>>>>>

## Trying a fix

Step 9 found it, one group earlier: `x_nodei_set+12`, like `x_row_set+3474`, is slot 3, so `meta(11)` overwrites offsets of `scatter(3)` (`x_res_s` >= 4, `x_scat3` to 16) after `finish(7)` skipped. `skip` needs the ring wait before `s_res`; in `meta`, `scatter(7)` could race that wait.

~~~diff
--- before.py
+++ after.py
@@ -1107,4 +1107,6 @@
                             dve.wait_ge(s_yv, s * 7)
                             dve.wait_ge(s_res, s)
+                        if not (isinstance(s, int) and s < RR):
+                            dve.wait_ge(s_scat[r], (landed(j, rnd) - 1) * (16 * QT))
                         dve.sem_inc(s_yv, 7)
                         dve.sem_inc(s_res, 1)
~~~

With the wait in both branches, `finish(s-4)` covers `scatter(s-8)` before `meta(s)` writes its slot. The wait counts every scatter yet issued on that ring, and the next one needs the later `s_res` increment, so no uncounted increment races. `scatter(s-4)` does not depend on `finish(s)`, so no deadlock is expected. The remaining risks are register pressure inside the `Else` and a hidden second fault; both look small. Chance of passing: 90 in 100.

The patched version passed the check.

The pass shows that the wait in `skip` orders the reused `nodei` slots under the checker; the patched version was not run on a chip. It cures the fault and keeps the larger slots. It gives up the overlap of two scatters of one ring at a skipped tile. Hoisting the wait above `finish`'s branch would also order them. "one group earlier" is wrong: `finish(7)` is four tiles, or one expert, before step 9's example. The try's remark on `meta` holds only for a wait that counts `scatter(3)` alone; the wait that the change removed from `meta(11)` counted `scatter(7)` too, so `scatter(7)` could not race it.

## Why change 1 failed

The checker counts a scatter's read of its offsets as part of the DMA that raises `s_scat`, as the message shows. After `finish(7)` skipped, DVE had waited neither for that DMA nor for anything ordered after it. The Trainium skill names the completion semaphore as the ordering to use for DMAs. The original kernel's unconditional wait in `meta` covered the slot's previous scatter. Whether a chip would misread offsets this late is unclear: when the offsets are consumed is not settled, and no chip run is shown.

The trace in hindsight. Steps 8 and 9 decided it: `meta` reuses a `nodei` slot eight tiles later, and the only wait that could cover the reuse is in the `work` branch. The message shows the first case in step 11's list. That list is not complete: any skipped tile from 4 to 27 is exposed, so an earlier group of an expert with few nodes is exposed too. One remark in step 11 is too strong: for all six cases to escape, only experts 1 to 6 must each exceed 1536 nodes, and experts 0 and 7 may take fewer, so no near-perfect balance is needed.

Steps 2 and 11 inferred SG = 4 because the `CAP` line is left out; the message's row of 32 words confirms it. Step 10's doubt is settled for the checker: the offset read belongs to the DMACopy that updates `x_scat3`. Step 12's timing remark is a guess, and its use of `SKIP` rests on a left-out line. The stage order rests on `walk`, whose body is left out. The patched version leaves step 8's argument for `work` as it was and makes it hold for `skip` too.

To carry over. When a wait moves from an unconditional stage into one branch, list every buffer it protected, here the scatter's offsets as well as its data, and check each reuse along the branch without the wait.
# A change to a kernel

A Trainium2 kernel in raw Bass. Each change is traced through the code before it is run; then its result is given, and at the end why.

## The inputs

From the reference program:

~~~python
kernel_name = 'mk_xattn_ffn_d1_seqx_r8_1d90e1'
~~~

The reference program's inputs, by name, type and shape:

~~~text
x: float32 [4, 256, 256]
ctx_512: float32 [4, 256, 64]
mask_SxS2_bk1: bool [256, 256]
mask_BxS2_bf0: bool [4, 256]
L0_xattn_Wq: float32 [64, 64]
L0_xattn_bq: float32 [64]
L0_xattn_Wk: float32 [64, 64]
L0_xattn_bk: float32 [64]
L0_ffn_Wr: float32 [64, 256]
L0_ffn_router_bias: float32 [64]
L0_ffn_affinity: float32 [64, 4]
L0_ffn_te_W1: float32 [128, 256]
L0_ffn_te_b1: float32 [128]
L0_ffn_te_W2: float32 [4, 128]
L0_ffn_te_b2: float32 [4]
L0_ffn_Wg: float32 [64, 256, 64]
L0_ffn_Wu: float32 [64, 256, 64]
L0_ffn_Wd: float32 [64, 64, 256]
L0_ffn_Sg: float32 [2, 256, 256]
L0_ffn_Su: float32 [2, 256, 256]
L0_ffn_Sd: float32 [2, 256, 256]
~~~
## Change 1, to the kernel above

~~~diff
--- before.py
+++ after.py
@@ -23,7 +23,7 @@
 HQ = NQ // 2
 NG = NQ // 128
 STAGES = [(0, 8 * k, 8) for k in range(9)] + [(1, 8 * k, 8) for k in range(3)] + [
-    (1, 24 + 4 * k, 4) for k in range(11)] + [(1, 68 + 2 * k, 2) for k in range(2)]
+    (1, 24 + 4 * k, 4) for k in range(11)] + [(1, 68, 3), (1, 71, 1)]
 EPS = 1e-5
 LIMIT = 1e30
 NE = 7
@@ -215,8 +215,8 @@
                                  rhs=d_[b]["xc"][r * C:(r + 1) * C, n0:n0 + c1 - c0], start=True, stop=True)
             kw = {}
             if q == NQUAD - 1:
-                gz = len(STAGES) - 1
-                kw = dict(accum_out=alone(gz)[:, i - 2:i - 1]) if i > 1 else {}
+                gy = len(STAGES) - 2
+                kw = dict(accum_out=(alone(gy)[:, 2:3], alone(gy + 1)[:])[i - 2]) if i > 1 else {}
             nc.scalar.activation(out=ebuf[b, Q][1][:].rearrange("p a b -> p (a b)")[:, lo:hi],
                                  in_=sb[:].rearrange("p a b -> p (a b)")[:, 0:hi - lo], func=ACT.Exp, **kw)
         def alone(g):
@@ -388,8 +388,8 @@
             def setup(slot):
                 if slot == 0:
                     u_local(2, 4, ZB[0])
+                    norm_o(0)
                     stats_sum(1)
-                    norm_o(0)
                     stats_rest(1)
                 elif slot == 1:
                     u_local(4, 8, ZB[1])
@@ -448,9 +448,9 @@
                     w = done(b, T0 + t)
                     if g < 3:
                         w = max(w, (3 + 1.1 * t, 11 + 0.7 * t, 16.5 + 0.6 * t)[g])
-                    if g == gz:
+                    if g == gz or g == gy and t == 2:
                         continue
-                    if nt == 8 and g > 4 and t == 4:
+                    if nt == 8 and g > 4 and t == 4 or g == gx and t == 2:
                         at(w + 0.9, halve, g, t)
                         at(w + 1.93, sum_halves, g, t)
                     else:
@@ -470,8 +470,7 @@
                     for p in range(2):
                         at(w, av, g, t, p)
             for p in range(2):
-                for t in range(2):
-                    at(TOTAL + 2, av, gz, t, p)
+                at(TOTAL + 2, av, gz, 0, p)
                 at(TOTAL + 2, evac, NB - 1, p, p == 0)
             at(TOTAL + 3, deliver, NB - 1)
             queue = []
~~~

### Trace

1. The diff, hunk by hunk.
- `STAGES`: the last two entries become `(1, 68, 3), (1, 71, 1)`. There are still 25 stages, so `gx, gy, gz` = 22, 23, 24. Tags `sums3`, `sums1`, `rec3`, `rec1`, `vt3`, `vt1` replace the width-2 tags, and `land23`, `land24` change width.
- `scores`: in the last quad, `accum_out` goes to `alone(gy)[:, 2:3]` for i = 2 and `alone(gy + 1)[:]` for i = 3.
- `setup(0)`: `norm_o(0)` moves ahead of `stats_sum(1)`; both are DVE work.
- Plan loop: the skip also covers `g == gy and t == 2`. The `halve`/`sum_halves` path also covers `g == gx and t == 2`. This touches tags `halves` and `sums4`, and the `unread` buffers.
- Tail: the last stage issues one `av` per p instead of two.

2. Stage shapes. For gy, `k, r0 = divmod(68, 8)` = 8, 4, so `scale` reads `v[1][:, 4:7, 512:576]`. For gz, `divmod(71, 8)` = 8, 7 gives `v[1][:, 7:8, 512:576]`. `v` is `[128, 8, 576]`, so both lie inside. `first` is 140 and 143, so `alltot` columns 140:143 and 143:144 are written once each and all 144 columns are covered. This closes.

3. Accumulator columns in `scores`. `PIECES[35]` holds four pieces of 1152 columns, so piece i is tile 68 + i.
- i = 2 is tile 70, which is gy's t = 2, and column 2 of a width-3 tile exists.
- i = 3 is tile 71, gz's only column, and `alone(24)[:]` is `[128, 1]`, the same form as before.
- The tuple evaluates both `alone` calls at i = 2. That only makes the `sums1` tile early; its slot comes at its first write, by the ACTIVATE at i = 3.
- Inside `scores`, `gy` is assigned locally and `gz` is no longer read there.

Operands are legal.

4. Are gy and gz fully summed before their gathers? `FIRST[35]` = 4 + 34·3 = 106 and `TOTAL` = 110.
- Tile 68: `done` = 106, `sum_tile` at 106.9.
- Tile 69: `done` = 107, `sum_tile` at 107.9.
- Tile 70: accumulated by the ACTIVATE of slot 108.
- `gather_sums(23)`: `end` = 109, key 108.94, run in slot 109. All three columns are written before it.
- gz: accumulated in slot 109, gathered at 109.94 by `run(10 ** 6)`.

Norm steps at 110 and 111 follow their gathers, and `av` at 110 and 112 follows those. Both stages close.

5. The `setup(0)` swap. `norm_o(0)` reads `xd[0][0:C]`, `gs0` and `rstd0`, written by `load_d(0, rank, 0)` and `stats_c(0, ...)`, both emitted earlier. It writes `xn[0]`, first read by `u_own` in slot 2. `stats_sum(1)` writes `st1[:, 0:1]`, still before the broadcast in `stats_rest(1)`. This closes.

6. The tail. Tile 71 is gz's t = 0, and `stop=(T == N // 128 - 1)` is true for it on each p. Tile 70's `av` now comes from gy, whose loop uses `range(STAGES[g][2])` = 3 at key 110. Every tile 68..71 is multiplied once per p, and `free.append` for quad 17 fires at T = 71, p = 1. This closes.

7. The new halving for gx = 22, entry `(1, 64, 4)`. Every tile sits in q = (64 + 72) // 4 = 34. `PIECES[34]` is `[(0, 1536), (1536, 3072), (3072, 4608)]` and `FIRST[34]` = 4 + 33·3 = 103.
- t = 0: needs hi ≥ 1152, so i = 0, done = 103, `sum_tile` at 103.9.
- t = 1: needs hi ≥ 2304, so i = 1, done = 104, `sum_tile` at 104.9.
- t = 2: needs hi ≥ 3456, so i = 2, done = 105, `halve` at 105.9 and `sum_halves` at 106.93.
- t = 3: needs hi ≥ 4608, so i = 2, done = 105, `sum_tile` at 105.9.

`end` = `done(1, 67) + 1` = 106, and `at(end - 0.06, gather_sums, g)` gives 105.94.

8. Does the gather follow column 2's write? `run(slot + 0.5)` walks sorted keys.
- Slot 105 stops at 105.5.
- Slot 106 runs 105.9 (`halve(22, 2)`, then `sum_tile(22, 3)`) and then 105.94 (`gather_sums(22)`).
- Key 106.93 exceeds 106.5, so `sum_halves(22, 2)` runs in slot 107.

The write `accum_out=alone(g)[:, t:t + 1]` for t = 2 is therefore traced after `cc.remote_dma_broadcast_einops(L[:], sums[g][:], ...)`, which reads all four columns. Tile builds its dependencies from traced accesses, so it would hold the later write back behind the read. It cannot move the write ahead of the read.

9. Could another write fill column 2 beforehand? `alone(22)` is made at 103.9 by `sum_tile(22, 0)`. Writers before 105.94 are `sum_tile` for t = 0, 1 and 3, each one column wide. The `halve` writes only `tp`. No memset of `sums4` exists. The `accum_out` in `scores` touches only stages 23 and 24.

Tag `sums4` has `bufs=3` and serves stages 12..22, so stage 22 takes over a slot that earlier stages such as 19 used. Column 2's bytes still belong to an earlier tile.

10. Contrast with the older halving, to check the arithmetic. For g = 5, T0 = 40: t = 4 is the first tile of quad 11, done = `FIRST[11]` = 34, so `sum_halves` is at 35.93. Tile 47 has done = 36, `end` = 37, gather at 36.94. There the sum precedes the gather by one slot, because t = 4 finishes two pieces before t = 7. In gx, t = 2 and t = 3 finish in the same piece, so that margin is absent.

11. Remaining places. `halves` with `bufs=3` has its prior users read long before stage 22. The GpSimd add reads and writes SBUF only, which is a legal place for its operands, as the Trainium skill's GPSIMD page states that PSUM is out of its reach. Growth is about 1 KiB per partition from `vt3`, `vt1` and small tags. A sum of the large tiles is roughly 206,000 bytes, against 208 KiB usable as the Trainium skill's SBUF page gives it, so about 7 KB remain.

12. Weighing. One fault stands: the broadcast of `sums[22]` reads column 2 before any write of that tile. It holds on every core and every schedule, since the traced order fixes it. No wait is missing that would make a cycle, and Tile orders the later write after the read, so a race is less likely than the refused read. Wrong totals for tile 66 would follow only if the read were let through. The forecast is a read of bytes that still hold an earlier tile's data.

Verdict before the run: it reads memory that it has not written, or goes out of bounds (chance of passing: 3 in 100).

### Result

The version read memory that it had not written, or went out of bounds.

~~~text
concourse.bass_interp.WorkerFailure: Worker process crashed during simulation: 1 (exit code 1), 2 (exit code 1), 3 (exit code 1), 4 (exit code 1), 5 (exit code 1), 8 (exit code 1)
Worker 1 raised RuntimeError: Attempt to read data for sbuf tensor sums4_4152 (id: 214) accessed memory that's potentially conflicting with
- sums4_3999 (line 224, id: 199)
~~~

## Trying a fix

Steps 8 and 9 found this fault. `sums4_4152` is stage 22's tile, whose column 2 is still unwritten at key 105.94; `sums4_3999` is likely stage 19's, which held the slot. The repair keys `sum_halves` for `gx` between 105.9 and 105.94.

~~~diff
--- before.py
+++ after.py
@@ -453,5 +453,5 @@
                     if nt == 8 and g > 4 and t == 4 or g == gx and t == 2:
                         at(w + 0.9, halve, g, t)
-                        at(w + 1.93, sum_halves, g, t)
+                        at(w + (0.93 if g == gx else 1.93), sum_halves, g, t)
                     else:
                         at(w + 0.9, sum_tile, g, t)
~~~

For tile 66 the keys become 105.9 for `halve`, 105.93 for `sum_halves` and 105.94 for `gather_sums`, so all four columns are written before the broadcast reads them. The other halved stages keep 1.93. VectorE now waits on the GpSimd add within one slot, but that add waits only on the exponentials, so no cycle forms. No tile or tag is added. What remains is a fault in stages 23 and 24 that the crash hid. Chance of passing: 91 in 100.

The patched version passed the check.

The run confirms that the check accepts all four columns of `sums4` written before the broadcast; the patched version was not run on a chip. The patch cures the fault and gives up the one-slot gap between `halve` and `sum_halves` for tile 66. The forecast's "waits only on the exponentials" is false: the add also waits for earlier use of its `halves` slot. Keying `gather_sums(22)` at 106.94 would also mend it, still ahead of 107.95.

<<<<<

## Task to carry out
Wherever a line of the listing above contains the string "through", copy that line.

## Task result
A Trainium2 kernel in raw Bass. Each change is traced through the code before it is run; then its result is given, and at the end why.
12. Weighing. One fault stands: the broadcast of `sums[22]` reads column 2 before any write of that tile. It holds on every core and every schedule, since the traced order fixes it. No wait is missing that would make a cycle, and Tile orders the later write after the read, so a race is less likely than the refused read. Wrong totals for tile 66 would follow only if the read were let through. The forecast is a read of bytes that still hold an earlier tile's data.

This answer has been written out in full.